Learning their stories through walking
Learning their stories through walking
By Joseph Harinsky, Quinn OLeary
Stories start with a single step.
Kimberly Powell, professor of education, art education and Asian studies, holds a dual appointment in the College of Education and the College of Arts and Architecture at Penn State.
As a 13-year-old, Powell managed to have a conversation with then-President Jimmy Carter. Powell spoke to Carter as part of the live radio show “Ask the President” on National Public Radio (NPR). Classmates at Barnstable Middle School in Hyannis, Mass. had invited the president to visit the school’s campus — with Powell eventually making a lasting memory on a phone call broadcasted nationwide.
“What, if any, impact did that have? Did it affect my life? In some ways it did in terms of being heard and being seen,” Powell said.
Powell’s research delves into the details of socially engaged art and art education.
“The idea of art can look very different from an object or a formal performance in a theater,” Powell said. “This idea that art can be about constructing new social realities, but also inquiring into existing ones.”
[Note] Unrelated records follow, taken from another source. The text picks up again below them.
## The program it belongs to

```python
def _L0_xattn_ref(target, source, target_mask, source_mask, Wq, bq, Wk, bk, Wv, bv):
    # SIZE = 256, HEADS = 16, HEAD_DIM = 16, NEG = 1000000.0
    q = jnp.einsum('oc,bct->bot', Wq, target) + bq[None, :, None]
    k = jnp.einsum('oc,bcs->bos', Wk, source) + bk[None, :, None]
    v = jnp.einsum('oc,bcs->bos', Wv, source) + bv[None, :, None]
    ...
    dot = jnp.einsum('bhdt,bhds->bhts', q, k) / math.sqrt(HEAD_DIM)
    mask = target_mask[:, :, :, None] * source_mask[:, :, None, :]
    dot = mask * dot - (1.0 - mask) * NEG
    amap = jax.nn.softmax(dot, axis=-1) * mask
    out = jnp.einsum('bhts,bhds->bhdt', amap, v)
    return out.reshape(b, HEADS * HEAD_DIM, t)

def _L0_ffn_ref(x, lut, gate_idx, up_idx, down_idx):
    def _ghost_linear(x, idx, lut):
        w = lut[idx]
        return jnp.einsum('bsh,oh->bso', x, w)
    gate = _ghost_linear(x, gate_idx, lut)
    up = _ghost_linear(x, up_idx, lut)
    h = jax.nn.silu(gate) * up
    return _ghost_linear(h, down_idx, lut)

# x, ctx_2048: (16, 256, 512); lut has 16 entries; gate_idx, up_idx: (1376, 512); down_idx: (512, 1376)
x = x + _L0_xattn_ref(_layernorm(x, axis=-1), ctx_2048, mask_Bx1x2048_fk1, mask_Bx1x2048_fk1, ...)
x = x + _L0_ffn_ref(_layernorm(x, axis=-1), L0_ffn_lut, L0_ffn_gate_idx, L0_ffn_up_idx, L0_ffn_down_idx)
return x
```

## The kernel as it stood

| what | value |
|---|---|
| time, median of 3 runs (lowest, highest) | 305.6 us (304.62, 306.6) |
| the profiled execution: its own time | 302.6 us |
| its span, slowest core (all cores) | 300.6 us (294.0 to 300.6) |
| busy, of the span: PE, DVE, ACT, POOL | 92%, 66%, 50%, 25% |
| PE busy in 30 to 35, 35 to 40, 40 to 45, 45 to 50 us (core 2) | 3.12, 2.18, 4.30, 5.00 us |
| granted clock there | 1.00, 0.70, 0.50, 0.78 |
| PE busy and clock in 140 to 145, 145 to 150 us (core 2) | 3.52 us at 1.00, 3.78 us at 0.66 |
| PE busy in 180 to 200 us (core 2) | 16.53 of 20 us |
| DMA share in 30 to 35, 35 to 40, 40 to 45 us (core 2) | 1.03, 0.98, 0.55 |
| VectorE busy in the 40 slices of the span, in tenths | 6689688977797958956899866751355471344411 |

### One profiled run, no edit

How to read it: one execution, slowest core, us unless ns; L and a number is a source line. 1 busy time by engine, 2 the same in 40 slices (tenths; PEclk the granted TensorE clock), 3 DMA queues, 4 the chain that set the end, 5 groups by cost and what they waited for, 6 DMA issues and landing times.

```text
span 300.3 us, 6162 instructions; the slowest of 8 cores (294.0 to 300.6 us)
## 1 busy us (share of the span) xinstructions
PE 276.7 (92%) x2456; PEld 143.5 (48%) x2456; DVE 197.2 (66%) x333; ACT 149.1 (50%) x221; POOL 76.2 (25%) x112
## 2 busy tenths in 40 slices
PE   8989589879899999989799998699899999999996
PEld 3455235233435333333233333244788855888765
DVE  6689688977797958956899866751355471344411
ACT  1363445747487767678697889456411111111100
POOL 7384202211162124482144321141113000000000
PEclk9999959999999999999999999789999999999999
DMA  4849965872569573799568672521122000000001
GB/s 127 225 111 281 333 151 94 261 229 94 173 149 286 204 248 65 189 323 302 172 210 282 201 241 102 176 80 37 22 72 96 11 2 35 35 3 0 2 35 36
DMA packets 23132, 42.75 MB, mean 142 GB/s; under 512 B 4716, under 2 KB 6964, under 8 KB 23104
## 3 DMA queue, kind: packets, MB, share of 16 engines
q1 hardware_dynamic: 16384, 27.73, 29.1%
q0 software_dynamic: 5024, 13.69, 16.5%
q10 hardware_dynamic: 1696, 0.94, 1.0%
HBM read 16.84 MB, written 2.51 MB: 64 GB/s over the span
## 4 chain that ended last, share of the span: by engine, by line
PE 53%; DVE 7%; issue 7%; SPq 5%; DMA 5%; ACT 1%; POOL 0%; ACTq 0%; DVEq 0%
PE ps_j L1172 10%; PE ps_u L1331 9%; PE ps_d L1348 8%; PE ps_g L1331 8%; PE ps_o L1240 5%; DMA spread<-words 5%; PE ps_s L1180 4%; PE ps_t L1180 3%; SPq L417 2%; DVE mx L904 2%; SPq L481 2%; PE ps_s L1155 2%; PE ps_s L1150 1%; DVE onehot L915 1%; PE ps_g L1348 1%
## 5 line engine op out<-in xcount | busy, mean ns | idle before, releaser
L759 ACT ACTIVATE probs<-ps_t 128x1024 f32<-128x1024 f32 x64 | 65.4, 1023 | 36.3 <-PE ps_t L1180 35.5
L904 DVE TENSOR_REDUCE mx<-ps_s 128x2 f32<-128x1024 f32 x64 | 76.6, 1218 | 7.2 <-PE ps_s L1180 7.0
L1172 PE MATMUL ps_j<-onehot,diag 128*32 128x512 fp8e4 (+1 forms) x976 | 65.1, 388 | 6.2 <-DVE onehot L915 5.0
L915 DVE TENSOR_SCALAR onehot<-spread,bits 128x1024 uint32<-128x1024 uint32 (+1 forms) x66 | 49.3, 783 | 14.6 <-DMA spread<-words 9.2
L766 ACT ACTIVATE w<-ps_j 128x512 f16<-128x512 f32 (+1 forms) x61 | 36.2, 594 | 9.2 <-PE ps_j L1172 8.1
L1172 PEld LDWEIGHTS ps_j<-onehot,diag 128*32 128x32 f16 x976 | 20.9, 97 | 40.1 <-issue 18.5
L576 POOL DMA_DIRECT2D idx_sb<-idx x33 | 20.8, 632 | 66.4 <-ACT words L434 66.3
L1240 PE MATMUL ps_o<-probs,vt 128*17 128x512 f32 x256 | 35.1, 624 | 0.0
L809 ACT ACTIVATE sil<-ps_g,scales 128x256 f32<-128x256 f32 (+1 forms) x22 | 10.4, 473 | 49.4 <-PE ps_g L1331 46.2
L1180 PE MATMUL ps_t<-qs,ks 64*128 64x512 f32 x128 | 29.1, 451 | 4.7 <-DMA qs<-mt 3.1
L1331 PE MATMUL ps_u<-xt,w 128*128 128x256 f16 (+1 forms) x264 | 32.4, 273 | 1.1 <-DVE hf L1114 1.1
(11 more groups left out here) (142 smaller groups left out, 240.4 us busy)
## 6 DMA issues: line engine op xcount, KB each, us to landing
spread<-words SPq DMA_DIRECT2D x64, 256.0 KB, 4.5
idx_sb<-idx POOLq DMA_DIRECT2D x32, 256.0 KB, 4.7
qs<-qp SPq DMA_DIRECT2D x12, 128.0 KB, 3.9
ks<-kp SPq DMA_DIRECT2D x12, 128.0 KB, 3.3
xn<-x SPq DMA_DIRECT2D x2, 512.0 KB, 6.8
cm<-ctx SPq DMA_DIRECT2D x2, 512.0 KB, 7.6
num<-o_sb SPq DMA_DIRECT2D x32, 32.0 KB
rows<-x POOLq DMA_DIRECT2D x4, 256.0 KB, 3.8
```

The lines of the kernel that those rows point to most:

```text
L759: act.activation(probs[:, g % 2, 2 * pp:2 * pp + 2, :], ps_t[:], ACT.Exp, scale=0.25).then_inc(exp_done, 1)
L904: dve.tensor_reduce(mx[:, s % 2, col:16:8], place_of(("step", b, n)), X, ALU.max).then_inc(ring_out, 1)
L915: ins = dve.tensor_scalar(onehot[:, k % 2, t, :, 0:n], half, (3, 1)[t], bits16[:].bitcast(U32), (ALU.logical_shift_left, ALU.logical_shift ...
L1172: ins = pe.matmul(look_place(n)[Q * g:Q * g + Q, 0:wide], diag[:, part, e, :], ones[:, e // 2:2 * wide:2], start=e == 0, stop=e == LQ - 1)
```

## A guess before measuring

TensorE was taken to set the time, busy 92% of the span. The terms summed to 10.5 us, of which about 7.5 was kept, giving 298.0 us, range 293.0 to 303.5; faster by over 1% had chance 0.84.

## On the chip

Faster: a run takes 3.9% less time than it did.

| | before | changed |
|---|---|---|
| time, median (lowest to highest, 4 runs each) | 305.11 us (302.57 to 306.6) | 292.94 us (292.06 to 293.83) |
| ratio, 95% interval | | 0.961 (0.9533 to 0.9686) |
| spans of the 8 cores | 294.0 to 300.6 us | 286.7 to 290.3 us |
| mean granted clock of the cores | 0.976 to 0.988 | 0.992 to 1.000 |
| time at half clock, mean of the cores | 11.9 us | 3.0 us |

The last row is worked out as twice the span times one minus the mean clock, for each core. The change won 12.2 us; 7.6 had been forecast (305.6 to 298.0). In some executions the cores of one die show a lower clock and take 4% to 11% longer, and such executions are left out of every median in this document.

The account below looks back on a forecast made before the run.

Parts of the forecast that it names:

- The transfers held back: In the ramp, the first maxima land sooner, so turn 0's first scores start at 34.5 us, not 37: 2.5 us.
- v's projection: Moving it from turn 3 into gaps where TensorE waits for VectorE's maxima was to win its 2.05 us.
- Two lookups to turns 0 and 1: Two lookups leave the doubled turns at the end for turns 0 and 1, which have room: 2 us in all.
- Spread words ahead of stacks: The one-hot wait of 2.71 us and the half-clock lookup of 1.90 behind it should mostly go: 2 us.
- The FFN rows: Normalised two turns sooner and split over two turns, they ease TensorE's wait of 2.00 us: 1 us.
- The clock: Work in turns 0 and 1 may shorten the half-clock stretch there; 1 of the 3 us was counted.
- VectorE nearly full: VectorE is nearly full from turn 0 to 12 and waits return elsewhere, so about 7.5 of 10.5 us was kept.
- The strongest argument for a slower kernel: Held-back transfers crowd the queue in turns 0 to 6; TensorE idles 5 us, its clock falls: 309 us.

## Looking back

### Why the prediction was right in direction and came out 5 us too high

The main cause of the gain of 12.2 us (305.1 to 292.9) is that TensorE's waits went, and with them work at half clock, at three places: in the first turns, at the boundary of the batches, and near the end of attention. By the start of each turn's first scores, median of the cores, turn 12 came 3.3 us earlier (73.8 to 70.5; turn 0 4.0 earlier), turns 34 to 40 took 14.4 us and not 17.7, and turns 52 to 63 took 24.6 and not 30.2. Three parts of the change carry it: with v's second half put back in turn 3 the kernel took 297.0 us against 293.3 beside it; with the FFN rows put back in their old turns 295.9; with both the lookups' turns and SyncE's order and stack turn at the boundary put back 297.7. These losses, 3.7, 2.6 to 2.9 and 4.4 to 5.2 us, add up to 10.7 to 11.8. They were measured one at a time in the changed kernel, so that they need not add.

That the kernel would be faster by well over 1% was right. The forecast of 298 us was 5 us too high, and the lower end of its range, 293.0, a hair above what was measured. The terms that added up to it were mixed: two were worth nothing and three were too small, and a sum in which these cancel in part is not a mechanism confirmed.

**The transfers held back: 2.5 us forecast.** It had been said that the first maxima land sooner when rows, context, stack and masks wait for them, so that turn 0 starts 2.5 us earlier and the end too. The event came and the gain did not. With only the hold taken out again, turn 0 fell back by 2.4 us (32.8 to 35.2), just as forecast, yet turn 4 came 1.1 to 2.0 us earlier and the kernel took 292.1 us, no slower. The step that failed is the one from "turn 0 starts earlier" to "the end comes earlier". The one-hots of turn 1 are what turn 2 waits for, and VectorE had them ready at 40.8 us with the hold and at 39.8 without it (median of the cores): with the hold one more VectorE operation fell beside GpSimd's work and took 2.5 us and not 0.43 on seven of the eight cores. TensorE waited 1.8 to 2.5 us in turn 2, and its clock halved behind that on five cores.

She calls her research project StoryWalks. Powell invited residents of San Jose, California to lead her through a tour of their neighborhood. Weaving through complex histories and personal pasts, Powell was introduced to a community that was directly touched by internment camps, redlining and resilience. Powell said they share stories as they walk.
“Walking has proved to be this act of caring and curation,” Powell said. “What walking does is it engages people actively with their place.”
It illustrates how communities don’t pave over the past, but instead steps into a space of socially engaged art. As Powell explained, “Art can be about constructing new social realities,” adding that we should be “inquiring into existing ones.”